Nie obrażaj się sam... inni zrobią to lepiej!!! /by teściowa tutora mego ;) /

malybob

Callja, widzę, że mamy podobny gust. Też się rozpływam jak słyszę violę da gamba .. Ten instrument to moje - na razie!- niespełnione marzenie :) 

callja

#139
Ja mam w ogóle szmergla na punkcie baroku, a wiadomo - barok bez b.c., a więc i wiolonczeli/gamby nie istnieje... A gdy miałam okazję śpiewać i słuchać "Stabat Mater" A. M. Bononciniego (dwoje skrzypiec i cztery gamby !!!), to już byłam pijana ze szczęścia :) Ach, "Fac me vere" na alt i trzy gamby... aaaaaach !!!
Nie obrażaj się sam... inni zrobią to lepiej!!! /by teściowa tutora mego ;) /

gosia

A skąd ja wytrzasnę gambę (z dobrym gambistą)... Poza tym narzeczony by mnie chyba zabił jak bym mu zaproponowała barokowy zespół smyczkowy...
A Aria na strunie g, czy Ave Maria może być na wiolonczeli? A może macie jeszcze jakieś pomysły?
No i w ogóle to co decyduje czy instrument jest liturgiczny, czy nie? Albo utwór?

malybob

Jedyny liturgiczny tak ściśle mówiąc to - z tego co wiem- organy..

Kasia

u mnie był flet poprzeczny i było cuuudnie :)


malybob

Aria na strunie G jest też taka oklepana.. Ale piękna.
Nie jestem wiolonczelistką, więc nie wiem czy da radę przetransponować, ale wątpię.. Radzę szukać czegoś specjalnie napisanego na wiolonczelę.
Ja szukałam, ale z repertuarem typowo religijnym nie jest tak prosto.  Na wejście czy wyjście zawsze może być fragment jakiejś suity Bacha.
Znalazłam też wersję Ave Maria Schuberta na wiolonczelę.

callja

#144
Cytat: gosia w 24 Cze 2008, 10:33:42
A skąd ja wytrzasnę gambę (z dobrym gambistą)... Poza tym narzeczony by mnie chyba zabił jak bym mu zaproponowała barokowy zespół smyczkowy...
A Aria na strunie g, czy Ave Maria może być na wiolonczeli? A może macie jeszcze jakieś pomysły?
No i w ogóle to co decyduje czy instrument jest liturgiczny, czy nie? Albo utwór?

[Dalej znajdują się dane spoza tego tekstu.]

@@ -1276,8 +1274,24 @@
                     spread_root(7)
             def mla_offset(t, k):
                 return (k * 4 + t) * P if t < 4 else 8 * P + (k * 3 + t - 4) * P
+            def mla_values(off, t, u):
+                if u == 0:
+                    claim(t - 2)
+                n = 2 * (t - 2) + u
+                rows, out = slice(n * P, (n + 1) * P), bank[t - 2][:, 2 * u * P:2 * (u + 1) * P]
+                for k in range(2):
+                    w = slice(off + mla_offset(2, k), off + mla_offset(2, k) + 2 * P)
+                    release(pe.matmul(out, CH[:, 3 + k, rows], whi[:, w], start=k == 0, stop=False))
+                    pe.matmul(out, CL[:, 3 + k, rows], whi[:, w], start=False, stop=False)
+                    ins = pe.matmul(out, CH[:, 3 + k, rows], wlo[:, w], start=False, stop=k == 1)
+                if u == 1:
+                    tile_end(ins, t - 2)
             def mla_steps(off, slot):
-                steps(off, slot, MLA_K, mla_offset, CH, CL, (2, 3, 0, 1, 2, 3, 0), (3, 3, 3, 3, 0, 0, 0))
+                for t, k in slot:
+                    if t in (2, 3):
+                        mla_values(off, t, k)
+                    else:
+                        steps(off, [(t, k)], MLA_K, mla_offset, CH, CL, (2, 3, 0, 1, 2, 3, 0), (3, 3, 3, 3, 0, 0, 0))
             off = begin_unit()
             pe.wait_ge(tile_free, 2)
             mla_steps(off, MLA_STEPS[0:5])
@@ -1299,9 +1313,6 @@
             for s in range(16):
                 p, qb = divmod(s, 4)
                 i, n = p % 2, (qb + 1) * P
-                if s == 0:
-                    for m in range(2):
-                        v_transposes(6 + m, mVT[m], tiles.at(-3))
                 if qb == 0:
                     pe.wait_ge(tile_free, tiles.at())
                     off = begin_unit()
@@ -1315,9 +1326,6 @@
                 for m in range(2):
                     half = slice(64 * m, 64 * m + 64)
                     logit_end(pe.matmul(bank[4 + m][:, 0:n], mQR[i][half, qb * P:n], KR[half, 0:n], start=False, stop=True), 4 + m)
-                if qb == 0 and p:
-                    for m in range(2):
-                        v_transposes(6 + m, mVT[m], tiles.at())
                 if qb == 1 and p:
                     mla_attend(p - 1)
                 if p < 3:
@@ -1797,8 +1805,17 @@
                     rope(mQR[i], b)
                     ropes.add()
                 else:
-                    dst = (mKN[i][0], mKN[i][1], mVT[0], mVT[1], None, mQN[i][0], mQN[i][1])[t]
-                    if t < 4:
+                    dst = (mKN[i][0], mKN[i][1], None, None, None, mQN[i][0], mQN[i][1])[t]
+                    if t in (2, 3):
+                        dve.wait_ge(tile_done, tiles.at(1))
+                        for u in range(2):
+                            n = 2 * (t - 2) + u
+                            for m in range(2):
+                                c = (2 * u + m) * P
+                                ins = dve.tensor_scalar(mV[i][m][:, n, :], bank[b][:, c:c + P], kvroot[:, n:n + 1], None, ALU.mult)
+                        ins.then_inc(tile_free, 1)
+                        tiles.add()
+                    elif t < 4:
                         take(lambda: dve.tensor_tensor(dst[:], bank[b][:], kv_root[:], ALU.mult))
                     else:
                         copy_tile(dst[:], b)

Nie musi być cały zespół smyczkowy, wystarczy wokalistka, organy, wiolonczela i/lub skrzypce. Wersja warta zachodu, bo zachowanie wymogów liturgicznych + nieziemska atmosfera, niezapomniane wspomnienia i... opad szczęk gości "do poziomu gruntu" gwarantowany. Na 99% ślubów słyszy się "Ave Maria", "Arię" Bacha (wcale nie jest na strunie G...), "Marzenie" Schumanna i tym podobne kwiotki...

Co do liturgiczności instrumentów - rzeczywiście, organy tu rządzą!!! nie ma nawet dwóch zdań. Poza tym instrumentem najbardziej ewidentnym jest ten, który wyraża słowo modlitwy - czyli ludzki głos. Jak św. Augustyn mawial - "kto DOBRZE śpiewa, ten dwakroć się modli". Inne instrumenty moga zaistnieć w czxasie liturgii tylko wówczas, gdy ich współudział jest sporadyczny (maksymalnie jedna-dwie "odzywki" w czasie mszy), poza tym, nie może to byc instrument zbyt głośny (gitara elektryczna), świecko sie kojarzący ("pościelowy" ;) saksofon) czy też perkusyjny. Chyba, że mamy do czynienia z utworami instrumentalnymi pisanymi z ewidentnym kontekstem religijnym i myślą o ich wykorzystaniu liturgicznym, jak sonaty organowe "na Podniesienie" Frescobaldiego, "Sonaty różańcowe/misteryjne" Bibera na skrzypce i b.c. czy preludia i fugi chorałowe Bacha.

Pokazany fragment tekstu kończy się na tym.